Kubrick then raises the terror level to fire-engine red by splicing in a few frames of the girls lying there all bloodied and hacked up. It's a truly ghastly image that's done absolutely nothing whatsoever to cure my irrational fear of kids. Especially kids with British accents.

Later, after Danny is found wandering around in a state of shock, Jack goes to investigate the ominous Room 237 just to prove that there's nothing in there. As he slowly inches his way through the suite, he eventually makes his way into the bathroom where he sees a gorgeous naked woman rising out of the tub. 


Needless to say, Jack is pleasantly surprised by his good fortune and also seemingly unaware of the ominous music by Wendy Carlos and Rachel Elkind which is shredding the viewer's wits to ribbons. The woman silently steps out of the bath and then walks over to embrace him. Then Jack gets a fleeting glimpse of the woman's true appearance in the mirror. What follows is so supremely disturbing that I can't even bring myself to write about it.      

I distinctly remember shutting the movie off at that point just to exert some control over it. If you're anything like me, the temptation to turn on all the lights, locate your own baseball bat and rock back and forth in the corner will be overwhelming. Hopefully you'll also be as nutty as I was and forge on. 


After Wendy discovers that Jack's been writing a book only slightly more boring then the average Stephenie Meyer novel, he freaks out and tries to kill her. As she attempts to escape from the Overlook, the hotel's ghosts really start to come out of the woodwork. Kubrick then annihilates what was left of our frazzled nerves by showing a sordid, surreal, half-glimpsed costumed coupling going on behind a half-open door. Just thinking about this image and the teeth-jangling musical accompaniment always gives me chills. Only the "Fur and Loathing" episode of C.S.I. is more consistently disturbing to me.  

It's hard to believe it now but The Shining was almost universally panned when it was first released back in 1980, even by original novelist Stephen King.
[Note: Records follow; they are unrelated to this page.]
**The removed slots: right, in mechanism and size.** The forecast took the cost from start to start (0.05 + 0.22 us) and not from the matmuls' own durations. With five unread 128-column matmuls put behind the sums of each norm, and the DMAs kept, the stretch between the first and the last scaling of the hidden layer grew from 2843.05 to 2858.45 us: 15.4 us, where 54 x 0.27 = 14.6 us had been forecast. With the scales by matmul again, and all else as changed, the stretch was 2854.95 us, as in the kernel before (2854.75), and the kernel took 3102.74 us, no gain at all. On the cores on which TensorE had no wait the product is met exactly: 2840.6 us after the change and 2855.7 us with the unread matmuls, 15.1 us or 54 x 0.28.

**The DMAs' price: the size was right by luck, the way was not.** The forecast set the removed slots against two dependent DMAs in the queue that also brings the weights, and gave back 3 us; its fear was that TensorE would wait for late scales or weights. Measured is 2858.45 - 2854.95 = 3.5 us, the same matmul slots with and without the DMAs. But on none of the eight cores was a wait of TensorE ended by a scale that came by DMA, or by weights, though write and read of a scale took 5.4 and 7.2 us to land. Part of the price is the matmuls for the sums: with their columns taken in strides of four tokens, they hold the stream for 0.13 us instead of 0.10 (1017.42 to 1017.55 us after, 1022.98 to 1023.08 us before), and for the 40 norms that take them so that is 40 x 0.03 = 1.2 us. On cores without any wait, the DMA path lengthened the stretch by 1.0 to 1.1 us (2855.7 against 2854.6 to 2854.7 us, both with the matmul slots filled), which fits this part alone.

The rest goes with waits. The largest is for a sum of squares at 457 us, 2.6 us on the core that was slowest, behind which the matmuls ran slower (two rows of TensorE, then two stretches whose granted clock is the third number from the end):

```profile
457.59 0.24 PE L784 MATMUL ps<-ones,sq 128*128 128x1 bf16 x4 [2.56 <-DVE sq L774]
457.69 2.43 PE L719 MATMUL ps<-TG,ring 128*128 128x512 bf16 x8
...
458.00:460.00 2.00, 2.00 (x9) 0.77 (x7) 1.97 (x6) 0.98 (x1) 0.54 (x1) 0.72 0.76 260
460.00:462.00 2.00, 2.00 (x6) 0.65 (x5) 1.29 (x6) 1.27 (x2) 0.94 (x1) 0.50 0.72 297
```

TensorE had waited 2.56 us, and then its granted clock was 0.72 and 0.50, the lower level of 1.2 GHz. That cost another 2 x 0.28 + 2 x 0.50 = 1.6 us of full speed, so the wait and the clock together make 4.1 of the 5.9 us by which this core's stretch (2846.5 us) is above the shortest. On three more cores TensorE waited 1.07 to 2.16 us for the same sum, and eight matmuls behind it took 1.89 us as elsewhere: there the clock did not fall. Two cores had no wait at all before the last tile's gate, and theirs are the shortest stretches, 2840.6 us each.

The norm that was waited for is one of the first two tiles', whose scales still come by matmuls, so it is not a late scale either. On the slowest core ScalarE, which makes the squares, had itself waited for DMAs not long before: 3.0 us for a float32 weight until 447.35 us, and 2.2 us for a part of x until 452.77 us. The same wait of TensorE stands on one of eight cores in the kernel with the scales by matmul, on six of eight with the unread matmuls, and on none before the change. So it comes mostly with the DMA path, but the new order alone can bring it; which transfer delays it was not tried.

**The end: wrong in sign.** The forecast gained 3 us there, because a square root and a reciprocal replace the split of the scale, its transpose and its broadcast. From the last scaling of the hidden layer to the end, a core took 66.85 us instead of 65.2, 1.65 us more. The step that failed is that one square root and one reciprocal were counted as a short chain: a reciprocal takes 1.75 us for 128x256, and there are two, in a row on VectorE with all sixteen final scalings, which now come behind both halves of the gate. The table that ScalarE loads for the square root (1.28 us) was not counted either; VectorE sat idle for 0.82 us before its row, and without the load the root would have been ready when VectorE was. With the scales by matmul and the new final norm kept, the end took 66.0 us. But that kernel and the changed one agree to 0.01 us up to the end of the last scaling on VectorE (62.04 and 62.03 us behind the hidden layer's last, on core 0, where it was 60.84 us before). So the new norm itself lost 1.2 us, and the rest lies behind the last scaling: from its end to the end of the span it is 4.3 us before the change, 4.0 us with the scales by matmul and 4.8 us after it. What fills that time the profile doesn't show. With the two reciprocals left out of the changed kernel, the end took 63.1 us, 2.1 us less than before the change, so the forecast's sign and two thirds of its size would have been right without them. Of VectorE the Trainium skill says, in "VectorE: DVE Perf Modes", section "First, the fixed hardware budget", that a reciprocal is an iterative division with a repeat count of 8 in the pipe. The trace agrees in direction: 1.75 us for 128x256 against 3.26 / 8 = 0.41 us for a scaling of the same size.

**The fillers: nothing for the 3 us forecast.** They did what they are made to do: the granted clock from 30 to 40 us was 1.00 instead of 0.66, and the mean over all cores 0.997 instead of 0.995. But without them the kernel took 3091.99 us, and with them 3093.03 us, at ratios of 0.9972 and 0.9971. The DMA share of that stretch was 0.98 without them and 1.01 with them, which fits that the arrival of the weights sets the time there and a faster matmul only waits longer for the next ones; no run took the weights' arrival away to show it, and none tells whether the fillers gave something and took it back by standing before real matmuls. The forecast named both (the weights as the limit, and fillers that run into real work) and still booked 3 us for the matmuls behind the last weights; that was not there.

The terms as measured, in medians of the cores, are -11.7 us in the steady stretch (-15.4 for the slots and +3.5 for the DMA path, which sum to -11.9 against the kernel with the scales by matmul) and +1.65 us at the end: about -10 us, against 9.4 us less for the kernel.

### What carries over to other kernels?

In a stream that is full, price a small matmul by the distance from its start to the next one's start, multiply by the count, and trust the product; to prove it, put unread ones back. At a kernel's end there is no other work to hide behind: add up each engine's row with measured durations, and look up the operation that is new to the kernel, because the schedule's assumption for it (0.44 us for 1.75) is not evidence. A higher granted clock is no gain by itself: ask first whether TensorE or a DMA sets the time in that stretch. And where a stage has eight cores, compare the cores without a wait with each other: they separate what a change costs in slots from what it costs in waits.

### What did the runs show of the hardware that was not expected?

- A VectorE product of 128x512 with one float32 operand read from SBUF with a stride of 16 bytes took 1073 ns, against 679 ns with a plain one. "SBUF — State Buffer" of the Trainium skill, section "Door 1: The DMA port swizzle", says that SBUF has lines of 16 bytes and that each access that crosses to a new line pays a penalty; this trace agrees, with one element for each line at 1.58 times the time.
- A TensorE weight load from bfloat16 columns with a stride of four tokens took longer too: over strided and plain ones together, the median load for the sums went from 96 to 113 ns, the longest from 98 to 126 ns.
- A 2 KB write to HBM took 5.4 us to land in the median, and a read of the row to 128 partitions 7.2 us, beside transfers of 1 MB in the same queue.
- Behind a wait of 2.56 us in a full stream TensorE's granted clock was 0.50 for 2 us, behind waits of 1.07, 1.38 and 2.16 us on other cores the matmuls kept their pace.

He thought that Kubrick had taken far too many liberties with the original source material. Interestingly enough, when King himself oversaw a T.V. movie remake back in 1997, the results were tepid at best.
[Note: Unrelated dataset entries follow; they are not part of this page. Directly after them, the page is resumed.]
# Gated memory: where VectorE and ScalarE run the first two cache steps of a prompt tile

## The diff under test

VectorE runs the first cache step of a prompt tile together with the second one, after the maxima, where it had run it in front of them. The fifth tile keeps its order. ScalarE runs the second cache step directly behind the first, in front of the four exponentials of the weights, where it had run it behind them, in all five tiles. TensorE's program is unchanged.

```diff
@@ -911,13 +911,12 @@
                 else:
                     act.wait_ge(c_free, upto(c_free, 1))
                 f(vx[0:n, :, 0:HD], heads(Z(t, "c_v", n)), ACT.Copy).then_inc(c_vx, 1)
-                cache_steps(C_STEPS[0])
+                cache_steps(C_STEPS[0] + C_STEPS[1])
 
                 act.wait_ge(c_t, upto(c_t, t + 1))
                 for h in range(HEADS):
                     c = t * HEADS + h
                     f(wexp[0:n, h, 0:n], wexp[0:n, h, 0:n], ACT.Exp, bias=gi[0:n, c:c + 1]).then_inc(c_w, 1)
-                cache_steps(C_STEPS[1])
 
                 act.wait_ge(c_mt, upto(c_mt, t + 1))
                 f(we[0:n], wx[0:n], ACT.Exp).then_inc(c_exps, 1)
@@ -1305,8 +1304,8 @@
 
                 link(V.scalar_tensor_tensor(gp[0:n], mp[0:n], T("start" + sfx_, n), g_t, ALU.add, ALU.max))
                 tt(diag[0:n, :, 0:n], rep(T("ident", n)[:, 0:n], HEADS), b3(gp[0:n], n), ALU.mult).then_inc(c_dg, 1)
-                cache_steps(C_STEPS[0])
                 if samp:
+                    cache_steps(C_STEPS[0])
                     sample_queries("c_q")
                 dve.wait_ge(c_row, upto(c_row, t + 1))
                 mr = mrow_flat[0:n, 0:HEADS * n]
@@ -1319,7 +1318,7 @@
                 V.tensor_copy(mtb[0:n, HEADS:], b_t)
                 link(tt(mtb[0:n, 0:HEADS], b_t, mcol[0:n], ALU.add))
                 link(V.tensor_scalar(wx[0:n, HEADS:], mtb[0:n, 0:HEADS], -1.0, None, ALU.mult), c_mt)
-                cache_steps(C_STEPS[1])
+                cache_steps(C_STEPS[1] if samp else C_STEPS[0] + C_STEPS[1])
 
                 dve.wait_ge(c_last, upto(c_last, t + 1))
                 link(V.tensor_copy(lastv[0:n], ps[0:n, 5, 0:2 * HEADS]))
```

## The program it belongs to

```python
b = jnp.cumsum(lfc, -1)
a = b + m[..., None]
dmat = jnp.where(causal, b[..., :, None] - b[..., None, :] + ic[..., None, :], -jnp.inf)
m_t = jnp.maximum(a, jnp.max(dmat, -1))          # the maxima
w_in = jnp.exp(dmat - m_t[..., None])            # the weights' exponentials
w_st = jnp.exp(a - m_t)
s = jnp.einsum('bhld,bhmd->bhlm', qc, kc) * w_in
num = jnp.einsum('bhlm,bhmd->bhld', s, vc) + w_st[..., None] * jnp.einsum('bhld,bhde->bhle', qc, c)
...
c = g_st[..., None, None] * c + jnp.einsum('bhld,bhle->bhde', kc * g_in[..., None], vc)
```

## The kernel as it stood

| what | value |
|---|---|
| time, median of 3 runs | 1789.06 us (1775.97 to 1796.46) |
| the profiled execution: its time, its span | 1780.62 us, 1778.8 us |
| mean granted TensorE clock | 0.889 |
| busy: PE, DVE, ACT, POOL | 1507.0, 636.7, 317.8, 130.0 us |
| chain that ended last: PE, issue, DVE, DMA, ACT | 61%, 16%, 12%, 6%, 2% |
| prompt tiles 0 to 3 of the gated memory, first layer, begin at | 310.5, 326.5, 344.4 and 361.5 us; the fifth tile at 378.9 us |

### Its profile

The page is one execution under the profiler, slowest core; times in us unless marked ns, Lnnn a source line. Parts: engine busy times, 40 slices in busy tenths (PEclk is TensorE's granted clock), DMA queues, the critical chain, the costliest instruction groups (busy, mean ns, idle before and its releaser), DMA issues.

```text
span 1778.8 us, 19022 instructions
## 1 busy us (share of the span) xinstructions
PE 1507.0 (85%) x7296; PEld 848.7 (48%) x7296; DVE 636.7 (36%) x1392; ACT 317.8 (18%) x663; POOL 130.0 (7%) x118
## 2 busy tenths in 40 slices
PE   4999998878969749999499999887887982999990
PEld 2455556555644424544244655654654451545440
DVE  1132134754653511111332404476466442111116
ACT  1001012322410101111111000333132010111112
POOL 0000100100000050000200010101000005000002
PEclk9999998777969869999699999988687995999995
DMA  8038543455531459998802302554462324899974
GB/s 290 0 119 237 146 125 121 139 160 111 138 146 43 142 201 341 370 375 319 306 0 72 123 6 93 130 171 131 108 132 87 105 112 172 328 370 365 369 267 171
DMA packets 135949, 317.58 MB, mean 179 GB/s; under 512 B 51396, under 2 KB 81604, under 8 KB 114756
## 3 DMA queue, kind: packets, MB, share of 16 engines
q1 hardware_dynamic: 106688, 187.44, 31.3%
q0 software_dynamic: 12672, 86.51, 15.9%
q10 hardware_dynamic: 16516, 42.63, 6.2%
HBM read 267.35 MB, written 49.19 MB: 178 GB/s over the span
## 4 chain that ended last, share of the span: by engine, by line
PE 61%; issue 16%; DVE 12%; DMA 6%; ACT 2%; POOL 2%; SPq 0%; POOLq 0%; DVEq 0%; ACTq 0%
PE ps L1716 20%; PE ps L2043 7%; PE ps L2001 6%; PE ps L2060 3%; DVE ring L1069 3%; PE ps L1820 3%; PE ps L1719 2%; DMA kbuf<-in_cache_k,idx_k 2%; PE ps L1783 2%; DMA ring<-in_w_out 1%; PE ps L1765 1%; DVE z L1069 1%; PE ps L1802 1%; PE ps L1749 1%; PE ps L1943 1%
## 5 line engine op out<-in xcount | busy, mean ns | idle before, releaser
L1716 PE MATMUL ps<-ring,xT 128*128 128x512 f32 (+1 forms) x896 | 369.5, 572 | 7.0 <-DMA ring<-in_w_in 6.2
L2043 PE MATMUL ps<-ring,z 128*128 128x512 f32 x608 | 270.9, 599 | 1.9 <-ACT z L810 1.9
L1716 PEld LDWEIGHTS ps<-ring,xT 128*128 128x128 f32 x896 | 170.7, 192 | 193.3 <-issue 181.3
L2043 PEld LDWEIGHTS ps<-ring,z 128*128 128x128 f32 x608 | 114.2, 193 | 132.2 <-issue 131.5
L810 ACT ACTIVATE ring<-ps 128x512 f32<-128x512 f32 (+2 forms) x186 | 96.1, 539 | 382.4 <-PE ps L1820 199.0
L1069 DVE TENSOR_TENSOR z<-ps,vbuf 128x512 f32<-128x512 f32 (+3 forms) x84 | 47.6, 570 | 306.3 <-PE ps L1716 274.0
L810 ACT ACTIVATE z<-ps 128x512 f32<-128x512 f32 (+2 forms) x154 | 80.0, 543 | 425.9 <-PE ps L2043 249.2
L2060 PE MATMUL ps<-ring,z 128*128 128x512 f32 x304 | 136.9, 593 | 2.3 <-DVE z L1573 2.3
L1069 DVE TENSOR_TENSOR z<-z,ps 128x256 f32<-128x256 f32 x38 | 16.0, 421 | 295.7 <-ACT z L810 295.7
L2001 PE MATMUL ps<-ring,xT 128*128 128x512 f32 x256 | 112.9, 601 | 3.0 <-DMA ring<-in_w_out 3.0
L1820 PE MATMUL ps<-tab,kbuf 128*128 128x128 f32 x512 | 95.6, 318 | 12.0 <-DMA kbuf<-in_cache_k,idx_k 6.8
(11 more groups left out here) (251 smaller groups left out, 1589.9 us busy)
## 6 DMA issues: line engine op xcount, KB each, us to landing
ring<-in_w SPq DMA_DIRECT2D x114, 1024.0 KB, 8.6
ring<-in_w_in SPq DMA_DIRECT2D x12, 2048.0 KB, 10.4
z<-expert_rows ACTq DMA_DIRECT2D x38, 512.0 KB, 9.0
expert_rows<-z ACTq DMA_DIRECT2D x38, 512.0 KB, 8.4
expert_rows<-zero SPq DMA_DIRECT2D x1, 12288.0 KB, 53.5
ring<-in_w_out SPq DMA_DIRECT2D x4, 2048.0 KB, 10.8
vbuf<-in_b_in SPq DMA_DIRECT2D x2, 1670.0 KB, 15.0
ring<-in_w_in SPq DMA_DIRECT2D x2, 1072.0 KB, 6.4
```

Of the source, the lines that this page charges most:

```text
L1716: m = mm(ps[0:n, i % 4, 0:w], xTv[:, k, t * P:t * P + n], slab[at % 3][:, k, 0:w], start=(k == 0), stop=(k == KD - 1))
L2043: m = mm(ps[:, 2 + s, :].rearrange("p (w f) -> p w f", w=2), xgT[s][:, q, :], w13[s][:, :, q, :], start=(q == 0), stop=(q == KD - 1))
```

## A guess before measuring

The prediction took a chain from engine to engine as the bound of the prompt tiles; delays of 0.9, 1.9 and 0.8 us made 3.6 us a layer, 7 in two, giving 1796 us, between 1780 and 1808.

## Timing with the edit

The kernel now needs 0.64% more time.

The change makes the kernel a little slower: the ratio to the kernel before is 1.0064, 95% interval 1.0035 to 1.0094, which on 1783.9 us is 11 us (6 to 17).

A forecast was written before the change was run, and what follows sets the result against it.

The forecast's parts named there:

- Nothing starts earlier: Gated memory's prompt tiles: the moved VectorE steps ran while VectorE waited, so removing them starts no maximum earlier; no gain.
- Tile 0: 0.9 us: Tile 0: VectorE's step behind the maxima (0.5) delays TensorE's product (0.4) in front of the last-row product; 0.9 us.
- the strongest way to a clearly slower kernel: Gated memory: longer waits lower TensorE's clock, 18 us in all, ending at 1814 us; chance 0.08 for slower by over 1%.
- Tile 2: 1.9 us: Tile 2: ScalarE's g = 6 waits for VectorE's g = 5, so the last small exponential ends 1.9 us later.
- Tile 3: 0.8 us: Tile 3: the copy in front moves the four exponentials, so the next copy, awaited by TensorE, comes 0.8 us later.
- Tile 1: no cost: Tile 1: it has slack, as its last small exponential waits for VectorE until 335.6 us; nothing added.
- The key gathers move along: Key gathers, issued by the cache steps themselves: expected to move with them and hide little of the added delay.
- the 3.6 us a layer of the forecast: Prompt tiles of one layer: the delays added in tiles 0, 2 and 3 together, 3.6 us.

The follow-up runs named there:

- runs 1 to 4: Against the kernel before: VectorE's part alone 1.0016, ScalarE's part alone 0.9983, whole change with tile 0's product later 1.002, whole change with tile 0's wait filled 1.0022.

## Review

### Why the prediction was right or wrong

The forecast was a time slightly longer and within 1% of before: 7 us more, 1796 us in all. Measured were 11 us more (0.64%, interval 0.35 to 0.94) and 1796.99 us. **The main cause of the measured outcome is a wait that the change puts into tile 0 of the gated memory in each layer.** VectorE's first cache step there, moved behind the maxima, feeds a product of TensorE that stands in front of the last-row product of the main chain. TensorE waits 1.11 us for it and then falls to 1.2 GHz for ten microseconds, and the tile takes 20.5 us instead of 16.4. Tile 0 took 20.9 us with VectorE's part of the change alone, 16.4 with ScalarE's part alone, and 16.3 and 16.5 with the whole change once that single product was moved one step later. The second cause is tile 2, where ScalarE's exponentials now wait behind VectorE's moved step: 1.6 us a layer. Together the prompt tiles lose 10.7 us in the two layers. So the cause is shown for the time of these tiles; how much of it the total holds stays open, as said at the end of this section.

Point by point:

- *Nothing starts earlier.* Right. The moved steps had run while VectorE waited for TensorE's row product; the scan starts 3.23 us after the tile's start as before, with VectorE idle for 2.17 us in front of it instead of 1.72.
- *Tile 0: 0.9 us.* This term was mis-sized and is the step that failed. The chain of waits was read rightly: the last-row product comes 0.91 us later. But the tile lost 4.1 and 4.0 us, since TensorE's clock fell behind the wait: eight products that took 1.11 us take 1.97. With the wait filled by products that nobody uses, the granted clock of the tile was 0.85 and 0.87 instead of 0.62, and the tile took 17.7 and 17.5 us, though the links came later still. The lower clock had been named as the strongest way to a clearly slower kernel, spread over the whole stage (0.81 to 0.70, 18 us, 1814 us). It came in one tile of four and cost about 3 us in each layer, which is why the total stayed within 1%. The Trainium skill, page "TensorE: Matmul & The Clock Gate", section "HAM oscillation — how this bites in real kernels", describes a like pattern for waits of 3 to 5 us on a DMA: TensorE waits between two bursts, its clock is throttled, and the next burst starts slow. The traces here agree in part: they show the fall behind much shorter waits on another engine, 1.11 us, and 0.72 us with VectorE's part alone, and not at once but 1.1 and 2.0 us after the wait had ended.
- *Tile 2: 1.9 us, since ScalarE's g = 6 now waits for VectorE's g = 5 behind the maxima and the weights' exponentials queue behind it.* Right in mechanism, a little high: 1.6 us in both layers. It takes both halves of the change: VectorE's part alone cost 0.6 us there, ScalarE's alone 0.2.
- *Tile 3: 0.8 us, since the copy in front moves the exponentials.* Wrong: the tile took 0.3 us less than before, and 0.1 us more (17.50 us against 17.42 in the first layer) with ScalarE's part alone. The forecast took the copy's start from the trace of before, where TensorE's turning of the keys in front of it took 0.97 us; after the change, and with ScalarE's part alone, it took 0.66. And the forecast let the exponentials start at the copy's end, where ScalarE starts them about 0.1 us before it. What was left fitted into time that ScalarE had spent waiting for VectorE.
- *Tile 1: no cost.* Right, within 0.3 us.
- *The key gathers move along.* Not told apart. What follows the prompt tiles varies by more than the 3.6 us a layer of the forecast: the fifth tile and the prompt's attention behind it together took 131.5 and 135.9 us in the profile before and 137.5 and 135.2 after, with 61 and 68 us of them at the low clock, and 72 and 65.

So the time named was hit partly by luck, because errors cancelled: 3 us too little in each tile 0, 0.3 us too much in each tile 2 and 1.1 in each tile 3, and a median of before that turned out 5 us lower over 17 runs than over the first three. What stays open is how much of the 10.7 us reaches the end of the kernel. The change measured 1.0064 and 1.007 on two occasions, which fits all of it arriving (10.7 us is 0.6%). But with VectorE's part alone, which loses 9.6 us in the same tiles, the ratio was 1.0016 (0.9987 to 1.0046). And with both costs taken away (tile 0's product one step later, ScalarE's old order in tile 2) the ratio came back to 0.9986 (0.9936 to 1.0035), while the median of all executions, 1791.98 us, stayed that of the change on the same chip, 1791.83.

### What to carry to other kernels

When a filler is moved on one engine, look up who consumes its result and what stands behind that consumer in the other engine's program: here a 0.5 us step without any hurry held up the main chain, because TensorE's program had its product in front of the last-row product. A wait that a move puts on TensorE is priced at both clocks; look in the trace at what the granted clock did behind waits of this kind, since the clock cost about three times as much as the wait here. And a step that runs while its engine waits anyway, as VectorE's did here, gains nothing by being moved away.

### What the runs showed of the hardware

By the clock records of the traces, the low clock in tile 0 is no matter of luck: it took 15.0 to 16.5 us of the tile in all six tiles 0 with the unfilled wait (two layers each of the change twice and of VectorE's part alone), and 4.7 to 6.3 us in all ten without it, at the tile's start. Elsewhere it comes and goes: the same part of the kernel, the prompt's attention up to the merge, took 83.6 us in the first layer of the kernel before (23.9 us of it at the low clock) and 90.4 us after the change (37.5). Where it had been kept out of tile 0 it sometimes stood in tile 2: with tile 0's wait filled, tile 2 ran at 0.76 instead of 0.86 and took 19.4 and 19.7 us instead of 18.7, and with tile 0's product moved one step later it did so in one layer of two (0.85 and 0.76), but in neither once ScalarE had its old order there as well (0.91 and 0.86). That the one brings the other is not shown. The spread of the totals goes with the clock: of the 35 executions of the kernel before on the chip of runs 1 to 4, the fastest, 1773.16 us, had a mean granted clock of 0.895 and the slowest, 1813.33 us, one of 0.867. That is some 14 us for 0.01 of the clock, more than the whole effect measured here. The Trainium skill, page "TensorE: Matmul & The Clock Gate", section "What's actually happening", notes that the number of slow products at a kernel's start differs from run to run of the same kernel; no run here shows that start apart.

The perspective of time eventually earned Kubrick's horror masterpiece a slew of accolades, forcing many a film critic to eat crow. King has since changed his opinion of the original film and I actually count myself among the reformers. At first I thought that Jack Nicholson went bonkers way too quickly and his manic performance was unintentionally funny. Although I still stand by that somewhat, I've come to realize that the film less about a Jack Torrance character study and more about our failure as human beings to learn from our mistakes.
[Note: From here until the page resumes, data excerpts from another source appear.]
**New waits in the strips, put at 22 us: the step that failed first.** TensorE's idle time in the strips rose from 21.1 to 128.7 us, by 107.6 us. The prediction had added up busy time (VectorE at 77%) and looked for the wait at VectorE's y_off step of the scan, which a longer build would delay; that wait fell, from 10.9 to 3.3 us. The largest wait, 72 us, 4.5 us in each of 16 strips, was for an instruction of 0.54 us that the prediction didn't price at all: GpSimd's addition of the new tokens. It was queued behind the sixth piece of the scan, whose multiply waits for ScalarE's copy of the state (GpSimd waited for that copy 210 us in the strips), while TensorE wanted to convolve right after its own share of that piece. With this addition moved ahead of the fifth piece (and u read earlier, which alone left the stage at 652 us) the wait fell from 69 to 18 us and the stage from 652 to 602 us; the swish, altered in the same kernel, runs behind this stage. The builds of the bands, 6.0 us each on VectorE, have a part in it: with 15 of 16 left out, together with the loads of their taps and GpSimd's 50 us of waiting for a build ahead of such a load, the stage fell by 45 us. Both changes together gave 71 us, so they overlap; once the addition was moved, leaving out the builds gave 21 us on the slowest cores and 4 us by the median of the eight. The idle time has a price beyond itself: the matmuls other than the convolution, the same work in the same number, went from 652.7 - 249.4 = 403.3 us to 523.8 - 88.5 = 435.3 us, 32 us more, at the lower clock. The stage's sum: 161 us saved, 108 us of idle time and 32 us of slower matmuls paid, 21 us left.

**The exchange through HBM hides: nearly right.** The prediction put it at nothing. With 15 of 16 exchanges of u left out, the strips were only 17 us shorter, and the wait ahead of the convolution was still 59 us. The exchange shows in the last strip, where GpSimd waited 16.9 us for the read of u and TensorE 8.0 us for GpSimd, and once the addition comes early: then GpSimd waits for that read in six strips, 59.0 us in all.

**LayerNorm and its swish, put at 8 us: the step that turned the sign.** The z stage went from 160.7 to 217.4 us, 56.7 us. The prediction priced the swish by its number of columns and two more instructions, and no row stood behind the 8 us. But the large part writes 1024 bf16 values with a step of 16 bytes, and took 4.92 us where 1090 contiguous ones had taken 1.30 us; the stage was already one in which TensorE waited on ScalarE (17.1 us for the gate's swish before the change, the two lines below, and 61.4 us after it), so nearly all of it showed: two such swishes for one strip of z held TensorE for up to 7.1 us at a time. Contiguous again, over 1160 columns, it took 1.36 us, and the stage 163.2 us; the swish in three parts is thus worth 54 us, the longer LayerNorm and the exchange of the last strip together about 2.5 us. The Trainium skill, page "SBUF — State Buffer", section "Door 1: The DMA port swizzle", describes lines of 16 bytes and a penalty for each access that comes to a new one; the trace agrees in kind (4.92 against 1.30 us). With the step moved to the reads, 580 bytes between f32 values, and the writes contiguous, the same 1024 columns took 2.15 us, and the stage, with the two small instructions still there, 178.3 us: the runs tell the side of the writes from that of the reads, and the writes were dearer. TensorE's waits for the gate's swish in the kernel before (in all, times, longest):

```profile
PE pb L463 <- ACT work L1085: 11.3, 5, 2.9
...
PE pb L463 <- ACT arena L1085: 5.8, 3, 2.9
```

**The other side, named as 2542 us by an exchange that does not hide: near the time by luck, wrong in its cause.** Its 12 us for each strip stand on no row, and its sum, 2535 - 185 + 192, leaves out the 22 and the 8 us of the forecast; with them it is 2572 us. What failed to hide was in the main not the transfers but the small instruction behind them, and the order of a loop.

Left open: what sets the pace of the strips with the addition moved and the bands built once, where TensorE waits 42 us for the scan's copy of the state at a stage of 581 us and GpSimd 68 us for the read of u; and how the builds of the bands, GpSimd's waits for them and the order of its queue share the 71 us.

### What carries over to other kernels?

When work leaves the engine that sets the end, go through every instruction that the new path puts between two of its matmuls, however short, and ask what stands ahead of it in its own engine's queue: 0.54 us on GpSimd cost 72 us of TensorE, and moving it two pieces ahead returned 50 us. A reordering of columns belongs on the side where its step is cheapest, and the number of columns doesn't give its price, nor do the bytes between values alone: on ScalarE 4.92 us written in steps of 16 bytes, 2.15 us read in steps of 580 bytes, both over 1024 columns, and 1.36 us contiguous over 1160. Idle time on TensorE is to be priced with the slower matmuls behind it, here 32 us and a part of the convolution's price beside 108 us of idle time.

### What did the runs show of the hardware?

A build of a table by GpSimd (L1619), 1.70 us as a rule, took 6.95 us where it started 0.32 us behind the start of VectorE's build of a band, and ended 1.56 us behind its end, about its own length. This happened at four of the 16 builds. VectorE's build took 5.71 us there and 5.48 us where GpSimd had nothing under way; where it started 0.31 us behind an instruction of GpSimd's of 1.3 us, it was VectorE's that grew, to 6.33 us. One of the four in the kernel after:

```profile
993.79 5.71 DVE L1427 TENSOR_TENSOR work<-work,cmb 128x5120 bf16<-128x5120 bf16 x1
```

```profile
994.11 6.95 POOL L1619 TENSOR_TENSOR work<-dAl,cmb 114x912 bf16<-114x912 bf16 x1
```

Even though Nicholson's performance is kinda hammy, Shelley Duvall's pathetic and annoying Wendy is tremendously realized and little Danny Lloyd is a tremendous asset to the cast. This is in stark contrast to child actor Courtland Mead who was a crippling liability to the crappy T.V. movie remake. To round out the cast, Scatman Crothers is wonderfully comforting as Dick Hallorann. When he becomes mired in an epic panic attack towards the end of the film you know that shit's gonna get real post-haste.   

 
Indeed, The Shining is one of the most artistic, epic, psychologically-complicated and downright scary films ever to be unleashed on an unsuspecting public. It's impossible to take your eyes off the damned thing. Regardless of how late I start watching it, I never come close to distraction. Kubrick's superb eye always keeps me rapt, even during the slow build up at the start.

I gotta salute any movie that sends chills down my spine even by merely thinking about it. For its tremendous mise-en-scène, brilliant cinematography and eternally haunting, perverse imagery, The Shining scores top marks.